Excerpts From the Book

Chapter 1: I learned that two hundred miles are not always merely two hundred miles, that it may be five hours or ten hours or two days away. And this you do not learn from a map. You taste the dust, broil during long days across desert and steppe, sleep in strange often dirty places, get ill from the food, go weeks without a proper bath–are generally exposed to all the things that keep some people coming home but make others, like me, confirmed travelers. For in all this you learn, and grow, and meet people, and begin to understand.

Chapter 6: In the evening light I passed a few indians in the alley outside Mr. Patel’s office. Further along, the main street was alive with strolling Europeans. Yet this is Africa, I reminded myself. What of the Africans? Kenya is their country, and the aims of the British government, at least as stated in 1923, recognize the preeminence of African interests. Next day I walked into the office of the Municipal Officer for African Affairs, Mr. E. C. Eggins, and asked him what the government was doing in Mombasa for the Africans

Chapter 8: Kilimanjaro floated in and out of her mists as we sped on newly laid tarmac toward Arusha. The thrill of her snowcovered eminence only increased with each glimpse, and we stopped a dozen times for photographs.

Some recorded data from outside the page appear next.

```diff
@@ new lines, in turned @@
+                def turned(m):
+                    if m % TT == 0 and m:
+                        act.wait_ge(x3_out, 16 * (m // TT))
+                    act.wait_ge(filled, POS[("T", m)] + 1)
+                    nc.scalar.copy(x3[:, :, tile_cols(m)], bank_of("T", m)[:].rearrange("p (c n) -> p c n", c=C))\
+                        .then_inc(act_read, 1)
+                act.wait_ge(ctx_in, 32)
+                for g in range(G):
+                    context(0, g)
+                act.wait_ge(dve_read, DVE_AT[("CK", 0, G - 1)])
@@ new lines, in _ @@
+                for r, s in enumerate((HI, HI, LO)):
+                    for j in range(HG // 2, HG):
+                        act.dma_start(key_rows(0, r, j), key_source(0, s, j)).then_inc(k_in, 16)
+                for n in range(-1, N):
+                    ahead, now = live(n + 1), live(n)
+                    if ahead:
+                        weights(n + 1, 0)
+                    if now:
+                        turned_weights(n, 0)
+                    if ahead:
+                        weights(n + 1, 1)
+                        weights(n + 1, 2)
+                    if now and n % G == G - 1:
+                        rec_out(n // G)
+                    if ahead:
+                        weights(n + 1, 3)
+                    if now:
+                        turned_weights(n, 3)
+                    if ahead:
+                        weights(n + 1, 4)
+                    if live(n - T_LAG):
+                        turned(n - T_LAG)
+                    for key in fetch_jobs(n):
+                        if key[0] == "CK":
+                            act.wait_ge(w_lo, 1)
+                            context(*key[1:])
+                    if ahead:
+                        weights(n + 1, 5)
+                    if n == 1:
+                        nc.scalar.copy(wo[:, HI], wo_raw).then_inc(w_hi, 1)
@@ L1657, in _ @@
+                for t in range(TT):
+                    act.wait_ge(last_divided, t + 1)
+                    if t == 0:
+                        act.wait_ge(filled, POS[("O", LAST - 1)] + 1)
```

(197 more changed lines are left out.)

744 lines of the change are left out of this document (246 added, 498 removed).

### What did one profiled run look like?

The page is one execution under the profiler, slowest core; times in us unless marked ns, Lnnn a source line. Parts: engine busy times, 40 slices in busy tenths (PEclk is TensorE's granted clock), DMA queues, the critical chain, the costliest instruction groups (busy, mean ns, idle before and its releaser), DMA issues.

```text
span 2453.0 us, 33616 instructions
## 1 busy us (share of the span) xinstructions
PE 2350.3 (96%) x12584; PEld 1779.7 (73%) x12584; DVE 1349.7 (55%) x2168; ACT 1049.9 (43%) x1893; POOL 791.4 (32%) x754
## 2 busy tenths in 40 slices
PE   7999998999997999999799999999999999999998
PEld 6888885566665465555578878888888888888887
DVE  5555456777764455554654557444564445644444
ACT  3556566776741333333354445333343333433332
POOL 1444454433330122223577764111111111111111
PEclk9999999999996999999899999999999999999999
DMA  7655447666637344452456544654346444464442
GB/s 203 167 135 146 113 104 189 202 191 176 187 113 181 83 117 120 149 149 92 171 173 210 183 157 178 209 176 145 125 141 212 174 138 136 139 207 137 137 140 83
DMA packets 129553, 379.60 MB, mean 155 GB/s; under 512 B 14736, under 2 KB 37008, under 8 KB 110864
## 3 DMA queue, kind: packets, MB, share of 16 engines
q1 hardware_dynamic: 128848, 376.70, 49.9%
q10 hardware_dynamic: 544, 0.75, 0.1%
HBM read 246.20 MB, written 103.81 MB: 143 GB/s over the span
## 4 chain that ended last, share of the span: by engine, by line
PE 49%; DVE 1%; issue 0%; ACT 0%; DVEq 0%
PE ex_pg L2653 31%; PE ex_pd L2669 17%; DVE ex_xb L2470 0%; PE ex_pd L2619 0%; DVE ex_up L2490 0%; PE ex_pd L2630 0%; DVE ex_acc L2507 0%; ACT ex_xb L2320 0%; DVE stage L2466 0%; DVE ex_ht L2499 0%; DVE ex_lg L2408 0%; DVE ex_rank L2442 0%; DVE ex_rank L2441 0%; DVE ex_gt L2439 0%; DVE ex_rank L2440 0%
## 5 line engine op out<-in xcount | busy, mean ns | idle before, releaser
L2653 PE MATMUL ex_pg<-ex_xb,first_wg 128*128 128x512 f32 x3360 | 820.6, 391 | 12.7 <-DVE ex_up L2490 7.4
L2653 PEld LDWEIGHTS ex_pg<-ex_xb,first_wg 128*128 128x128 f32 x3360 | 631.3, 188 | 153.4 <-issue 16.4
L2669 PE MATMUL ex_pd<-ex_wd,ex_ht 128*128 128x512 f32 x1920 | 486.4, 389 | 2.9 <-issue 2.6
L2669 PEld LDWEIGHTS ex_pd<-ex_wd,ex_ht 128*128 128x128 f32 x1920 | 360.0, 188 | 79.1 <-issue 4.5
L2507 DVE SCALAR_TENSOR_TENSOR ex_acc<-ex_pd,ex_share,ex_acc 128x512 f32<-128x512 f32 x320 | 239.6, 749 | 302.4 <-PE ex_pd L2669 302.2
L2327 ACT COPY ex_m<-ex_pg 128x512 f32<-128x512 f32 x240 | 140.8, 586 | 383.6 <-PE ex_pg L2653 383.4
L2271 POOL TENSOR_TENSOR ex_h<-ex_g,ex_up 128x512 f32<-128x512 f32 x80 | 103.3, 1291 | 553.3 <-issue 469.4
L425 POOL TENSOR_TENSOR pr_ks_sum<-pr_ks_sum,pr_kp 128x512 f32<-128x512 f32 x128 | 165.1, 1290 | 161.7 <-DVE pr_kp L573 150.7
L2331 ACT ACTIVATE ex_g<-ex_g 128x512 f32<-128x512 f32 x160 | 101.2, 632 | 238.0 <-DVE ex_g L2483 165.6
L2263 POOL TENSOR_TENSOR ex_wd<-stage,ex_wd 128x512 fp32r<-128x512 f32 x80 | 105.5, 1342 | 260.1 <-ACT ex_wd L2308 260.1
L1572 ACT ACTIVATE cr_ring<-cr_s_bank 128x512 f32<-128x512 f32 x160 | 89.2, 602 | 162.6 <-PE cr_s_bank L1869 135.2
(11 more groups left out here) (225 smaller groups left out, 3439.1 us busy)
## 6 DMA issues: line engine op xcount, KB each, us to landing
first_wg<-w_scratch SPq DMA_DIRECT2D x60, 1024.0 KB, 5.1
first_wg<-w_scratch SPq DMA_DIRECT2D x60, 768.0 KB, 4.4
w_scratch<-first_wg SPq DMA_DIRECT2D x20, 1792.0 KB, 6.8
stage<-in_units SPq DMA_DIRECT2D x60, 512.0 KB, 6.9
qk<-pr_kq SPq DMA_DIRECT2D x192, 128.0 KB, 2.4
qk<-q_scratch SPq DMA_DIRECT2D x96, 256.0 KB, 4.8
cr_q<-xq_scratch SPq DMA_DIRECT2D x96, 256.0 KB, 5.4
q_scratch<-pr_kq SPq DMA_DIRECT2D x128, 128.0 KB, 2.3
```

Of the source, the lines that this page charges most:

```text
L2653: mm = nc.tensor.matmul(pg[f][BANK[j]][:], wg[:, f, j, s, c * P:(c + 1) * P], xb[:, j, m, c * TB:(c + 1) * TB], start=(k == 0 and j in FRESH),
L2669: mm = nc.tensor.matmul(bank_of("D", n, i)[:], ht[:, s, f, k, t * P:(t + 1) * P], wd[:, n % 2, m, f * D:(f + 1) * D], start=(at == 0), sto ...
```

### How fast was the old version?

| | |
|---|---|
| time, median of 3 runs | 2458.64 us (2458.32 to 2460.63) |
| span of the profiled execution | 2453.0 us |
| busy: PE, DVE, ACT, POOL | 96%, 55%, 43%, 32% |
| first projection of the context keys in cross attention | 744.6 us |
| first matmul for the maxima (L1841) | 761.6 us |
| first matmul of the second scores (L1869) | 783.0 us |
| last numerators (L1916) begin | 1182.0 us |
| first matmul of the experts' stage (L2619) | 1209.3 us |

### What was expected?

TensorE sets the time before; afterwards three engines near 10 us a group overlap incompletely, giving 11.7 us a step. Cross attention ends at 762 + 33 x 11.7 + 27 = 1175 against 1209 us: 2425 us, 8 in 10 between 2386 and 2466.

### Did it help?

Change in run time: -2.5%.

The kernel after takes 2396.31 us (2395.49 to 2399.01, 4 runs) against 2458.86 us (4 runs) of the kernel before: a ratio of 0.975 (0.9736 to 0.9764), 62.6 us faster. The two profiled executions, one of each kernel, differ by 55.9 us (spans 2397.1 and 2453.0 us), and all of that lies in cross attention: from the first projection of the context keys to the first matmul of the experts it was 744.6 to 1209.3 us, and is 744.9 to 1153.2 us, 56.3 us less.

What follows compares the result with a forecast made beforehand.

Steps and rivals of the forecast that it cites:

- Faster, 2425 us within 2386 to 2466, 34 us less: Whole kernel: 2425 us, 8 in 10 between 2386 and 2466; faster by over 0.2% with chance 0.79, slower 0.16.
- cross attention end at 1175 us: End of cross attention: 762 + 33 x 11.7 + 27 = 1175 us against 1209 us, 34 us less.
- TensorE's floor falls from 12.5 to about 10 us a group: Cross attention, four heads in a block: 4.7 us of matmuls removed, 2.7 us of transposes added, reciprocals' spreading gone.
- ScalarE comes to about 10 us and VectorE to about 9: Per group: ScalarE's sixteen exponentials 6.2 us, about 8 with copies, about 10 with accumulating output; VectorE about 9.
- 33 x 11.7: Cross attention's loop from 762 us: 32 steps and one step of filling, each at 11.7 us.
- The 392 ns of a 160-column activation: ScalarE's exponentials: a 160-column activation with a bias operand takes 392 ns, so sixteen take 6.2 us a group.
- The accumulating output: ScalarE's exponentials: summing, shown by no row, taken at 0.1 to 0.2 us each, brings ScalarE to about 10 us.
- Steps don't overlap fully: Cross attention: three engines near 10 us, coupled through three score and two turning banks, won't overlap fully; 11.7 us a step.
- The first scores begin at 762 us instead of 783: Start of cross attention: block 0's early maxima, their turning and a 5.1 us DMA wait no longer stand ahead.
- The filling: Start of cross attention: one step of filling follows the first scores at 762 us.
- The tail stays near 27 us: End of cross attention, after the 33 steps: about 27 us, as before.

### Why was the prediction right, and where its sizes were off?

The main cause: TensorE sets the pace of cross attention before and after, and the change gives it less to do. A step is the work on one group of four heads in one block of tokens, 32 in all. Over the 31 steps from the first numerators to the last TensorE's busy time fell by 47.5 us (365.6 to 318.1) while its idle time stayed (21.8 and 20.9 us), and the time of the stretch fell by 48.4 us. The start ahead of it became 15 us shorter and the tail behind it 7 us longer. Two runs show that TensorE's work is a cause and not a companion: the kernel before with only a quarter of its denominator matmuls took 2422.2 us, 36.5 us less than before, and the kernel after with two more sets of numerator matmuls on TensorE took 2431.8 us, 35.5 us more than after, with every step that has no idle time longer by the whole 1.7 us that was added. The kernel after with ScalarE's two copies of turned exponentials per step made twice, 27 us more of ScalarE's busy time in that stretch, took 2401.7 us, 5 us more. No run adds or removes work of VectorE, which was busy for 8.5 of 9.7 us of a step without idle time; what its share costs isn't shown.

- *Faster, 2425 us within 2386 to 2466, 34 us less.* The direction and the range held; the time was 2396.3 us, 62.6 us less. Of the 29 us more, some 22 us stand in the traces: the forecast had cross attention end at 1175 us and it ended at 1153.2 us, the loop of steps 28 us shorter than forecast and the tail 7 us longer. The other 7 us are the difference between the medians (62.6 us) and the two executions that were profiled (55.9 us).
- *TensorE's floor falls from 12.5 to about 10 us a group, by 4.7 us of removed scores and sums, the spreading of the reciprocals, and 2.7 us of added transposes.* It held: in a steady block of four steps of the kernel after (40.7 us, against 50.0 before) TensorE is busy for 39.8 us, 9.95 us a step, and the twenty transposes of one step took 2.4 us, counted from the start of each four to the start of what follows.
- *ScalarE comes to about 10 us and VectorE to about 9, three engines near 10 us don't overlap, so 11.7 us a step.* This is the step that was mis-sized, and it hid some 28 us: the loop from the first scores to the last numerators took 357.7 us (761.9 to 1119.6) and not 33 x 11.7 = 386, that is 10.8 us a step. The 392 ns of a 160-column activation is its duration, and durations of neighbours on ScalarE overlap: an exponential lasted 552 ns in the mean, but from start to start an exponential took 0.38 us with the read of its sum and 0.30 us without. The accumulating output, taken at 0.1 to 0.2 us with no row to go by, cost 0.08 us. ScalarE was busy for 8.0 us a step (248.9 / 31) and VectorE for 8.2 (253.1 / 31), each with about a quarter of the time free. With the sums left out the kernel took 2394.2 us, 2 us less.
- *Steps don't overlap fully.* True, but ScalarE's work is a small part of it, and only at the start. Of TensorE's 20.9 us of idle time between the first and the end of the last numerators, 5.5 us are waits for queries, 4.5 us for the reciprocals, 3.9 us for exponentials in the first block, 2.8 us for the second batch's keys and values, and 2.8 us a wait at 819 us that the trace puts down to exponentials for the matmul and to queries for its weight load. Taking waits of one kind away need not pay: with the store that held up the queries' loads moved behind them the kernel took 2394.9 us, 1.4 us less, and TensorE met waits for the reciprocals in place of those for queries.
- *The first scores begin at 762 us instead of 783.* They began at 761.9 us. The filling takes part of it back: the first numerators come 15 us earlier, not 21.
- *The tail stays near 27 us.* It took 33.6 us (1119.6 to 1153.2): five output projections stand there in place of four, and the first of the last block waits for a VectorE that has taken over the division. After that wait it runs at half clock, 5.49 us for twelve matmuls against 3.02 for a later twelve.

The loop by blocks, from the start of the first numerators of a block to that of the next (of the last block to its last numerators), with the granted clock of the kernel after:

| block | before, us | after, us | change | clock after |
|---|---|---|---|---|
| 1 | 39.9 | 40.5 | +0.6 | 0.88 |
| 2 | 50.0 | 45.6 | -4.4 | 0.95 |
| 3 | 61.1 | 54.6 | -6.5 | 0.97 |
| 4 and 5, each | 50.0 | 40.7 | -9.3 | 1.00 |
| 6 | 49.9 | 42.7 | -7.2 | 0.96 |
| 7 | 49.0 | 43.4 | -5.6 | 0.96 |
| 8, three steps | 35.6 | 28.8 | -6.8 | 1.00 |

Chapter 16: In the Belgian Congo, we had been invited to visit the plantation owned by Maurice de San, brother of Louis de San who was the Belgian Charge d’affaires in New Delhi in 1952. I was anxious to hear what a resident thought about the way colonialism was practiced here. The several British civil servants who mentioned the Congo during interviews in Kenya and Uganda strongly disagreed with what they considered to be the Belgian’s heavy-handed policies to control the natives and limit their education.